IQI Weekly Seminar
Abstract: Quantum circuit is believed to be hard to simulate by classical computers. In realistic situations, there is always noise, which makes the quantum gates imperfect. In this talk, I consider classical simulation of several different ensembles of quantum circuits without fault-tolerance, such that the strength of the noise is regarded as a constant (not scaling with the system size). The noise model we consider is mixture of Pauli errors which include depolarizing noise as a special case. We study this problem by combining tensor network representation and fourier analysis of boolean function. This exhibits that tensor network provides an elegant pictorial reasoning tool and unleashes the power of fourier transformation in analyzing noisy quantum systems.
First, I will prove for most of random quantum circuits, the measurement statistics is very close (exponentially decay with the strength of noise and circuit depth) to uniform distribution.
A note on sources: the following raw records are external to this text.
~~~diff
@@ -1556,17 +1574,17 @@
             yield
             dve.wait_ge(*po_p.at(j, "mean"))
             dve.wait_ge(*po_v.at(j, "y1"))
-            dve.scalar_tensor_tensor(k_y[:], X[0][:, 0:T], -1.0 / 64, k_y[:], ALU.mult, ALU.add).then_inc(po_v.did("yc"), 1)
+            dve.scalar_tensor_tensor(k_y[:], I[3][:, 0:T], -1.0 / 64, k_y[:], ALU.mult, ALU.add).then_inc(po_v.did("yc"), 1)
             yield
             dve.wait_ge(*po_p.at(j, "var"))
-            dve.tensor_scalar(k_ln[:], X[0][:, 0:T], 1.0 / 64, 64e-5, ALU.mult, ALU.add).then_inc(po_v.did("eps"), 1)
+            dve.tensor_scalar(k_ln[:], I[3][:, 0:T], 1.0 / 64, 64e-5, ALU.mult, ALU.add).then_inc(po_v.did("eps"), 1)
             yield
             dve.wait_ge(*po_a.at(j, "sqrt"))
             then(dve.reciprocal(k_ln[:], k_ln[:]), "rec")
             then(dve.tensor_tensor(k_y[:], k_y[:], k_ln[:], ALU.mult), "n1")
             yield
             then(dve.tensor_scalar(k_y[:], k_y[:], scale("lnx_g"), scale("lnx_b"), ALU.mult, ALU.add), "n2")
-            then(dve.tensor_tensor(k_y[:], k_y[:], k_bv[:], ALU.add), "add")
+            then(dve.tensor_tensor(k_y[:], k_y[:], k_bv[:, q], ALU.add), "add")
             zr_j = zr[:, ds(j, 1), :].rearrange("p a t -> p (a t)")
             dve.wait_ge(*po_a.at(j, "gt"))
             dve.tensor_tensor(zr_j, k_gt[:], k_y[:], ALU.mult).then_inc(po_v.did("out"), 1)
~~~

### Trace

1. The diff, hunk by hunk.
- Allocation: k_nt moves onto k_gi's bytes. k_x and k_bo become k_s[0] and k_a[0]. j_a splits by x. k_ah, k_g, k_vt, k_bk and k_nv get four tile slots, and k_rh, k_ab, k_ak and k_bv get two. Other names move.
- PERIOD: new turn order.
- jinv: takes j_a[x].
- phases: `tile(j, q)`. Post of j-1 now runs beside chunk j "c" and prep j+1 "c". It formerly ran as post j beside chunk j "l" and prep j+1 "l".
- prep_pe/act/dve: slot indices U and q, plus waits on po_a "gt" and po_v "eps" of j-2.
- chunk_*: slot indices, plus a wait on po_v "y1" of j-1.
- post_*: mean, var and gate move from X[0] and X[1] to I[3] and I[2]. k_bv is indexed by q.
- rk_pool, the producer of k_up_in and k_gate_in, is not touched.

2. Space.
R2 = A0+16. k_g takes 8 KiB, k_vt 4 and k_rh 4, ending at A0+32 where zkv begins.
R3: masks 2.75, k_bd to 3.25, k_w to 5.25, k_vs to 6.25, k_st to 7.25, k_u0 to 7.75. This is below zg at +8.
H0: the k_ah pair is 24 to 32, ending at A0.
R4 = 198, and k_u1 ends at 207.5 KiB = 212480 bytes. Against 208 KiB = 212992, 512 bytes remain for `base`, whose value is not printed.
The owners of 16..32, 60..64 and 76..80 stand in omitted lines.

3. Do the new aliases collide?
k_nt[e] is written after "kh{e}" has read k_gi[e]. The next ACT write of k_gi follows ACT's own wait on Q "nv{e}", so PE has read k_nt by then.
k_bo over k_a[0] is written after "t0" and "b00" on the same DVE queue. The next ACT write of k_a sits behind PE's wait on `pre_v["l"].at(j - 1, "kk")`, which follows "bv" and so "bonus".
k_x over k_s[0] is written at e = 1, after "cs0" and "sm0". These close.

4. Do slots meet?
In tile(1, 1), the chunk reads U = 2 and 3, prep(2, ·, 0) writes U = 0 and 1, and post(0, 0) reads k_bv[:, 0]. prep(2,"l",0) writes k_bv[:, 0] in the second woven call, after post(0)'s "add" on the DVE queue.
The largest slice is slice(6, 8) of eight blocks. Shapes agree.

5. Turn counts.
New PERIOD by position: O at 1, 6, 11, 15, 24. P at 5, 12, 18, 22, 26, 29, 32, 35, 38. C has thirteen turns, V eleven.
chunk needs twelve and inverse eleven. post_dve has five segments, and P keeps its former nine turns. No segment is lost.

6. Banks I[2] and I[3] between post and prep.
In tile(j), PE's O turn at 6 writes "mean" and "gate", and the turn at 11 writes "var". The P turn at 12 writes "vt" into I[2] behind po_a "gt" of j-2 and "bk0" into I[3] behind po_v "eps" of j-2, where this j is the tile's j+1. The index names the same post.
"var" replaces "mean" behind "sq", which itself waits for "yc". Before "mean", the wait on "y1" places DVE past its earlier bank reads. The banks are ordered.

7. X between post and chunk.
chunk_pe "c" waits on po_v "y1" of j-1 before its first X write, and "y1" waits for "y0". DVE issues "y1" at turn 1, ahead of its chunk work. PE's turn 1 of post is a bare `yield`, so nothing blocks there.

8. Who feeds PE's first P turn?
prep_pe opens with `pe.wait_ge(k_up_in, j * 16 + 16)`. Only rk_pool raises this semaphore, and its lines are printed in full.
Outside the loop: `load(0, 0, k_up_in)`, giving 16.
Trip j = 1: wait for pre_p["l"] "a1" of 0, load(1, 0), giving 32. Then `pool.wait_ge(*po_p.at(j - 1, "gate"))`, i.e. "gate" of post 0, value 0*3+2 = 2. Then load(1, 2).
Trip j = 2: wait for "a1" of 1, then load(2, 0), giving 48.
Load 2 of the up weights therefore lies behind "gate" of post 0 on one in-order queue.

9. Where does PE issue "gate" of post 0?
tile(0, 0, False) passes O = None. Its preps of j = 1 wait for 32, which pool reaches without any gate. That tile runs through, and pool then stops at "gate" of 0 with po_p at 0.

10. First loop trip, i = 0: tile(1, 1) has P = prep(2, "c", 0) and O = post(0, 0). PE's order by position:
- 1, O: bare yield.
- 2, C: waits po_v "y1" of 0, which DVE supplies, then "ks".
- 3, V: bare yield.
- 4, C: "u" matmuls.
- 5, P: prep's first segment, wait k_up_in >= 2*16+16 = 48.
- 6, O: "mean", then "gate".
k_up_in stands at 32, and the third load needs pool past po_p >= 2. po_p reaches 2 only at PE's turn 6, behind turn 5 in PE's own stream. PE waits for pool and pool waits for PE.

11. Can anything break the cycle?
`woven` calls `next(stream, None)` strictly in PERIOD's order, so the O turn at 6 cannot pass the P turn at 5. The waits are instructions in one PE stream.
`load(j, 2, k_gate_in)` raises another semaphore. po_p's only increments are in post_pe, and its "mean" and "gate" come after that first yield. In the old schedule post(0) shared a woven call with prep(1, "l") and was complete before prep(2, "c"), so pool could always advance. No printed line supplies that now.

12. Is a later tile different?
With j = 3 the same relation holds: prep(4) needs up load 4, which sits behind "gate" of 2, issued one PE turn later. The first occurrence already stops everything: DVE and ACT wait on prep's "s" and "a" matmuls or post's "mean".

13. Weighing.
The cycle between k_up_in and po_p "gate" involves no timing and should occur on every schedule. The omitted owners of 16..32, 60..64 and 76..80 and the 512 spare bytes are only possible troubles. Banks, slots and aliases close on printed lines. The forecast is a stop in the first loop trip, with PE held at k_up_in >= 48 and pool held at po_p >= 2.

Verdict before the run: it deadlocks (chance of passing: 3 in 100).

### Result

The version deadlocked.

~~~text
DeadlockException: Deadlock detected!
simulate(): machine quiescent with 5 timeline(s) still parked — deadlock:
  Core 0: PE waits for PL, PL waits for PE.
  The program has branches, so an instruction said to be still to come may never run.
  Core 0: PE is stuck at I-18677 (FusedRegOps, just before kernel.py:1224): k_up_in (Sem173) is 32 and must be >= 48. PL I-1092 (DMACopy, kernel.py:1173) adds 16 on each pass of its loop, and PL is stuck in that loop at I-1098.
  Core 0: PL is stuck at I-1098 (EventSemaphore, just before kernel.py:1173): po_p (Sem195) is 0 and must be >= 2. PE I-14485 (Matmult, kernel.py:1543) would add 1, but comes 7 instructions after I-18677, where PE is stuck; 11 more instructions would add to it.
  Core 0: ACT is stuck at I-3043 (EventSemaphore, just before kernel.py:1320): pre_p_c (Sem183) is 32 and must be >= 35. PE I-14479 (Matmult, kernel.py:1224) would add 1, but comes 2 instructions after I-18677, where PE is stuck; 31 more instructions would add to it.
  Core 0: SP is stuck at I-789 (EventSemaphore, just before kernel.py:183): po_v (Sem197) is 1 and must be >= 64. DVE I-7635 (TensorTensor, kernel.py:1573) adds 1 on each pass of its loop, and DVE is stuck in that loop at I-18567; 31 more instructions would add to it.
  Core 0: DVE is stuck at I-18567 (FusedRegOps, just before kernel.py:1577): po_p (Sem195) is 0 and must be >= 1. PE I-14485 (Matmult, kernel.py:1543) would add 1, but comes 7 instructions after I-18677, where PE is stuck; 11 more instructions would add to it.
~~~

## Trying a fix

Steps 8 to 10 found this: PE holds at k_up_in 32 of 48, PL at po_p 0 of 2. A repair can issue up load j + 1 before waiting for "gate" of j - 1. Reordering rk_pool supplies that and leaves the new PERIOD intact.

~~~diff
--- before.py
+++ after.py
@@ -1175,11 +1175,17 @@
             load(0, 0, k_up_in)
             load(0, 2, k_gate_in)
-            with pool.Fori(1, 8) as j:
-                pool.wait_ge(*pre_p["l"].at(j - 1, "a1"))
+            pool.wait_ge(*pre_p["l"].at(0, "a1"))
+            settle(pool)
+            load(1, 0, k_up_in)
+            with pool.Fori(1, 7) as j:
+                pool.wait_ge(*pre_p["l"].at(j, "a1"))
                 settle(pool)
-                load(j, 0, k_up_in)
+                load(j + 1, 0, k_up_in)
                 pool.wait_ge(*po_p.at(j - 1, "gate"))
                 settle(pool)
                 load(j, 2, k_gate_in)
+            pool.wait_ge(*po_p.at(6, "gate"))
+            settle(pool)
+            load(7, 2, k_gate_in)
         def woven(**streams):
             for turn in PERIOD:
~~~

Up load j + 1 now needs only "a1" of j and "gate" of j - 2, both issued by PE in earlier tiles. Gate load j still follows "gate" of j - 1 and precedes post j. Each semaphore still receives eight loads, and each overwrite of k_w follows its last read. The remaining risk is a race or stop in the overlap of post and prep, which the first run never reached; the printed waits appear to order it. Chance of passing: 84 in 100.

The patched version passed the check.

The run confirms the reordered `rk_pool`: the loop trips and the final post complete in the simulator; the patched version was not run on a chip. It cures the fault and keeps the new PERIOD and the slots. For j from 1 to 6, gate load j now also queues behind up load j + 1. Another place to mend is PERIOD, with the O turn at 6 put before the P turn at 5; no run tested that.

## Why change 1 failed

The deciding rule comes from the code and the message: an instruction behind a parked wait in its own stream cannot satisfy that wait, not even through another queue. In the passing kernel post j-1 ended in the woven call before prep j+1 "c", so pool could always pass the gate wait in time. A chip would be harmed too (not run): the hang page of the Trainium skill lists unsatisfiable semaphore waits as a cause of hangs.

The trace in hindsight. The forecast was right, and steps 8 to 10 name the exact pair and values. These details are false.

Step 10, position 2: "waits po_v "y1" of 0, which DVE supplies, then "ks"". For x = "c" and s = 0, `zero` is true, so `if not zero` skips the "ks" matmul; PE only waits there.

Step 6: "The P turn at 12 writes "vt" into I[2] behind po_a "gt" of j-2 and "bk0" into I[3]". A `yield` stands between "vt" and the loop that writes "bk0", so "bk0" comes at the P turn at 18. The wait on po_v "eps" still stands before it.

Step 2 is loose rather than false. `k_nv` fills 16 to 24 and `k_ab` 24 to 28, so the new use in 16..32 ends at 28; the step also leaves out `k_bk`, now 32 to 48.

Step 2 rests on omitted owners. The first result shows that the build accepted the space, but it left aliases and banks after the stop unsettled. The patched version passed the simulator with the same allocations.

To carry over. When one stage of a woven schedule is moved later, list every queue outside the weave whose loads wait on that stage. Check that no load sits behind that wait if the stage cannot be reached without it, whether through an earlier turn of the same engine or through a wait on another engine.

This questions complexity-theoretic foundation of quantum supremacy by chaotic quantum circuit. Second, I will prove for a large proportion (say 99%) of ideal "classical" gates + noisy single qubit gates, there exists a polynomial classical algorithm simulating the measurement result to any constant additive error (say 0.01). The "classical" gates can be Clifford gates, classical reversible gates, etc. Third, I will construct an example such that a large size noisy quantum circuit can be simulated by small scale quantum computers. Different from other effort along this direction, we consider a scenario without explicit restriction on the entanglement among different sub-systems.
This result might be a step towards understanding the computational complexity of analog quantum simulation and designing classical algorithm for simulating more physical noisy quantum systems. The result also introduces a question: for which kind of quantum evolution, the "quantumness" is robust to noise from computational point of view.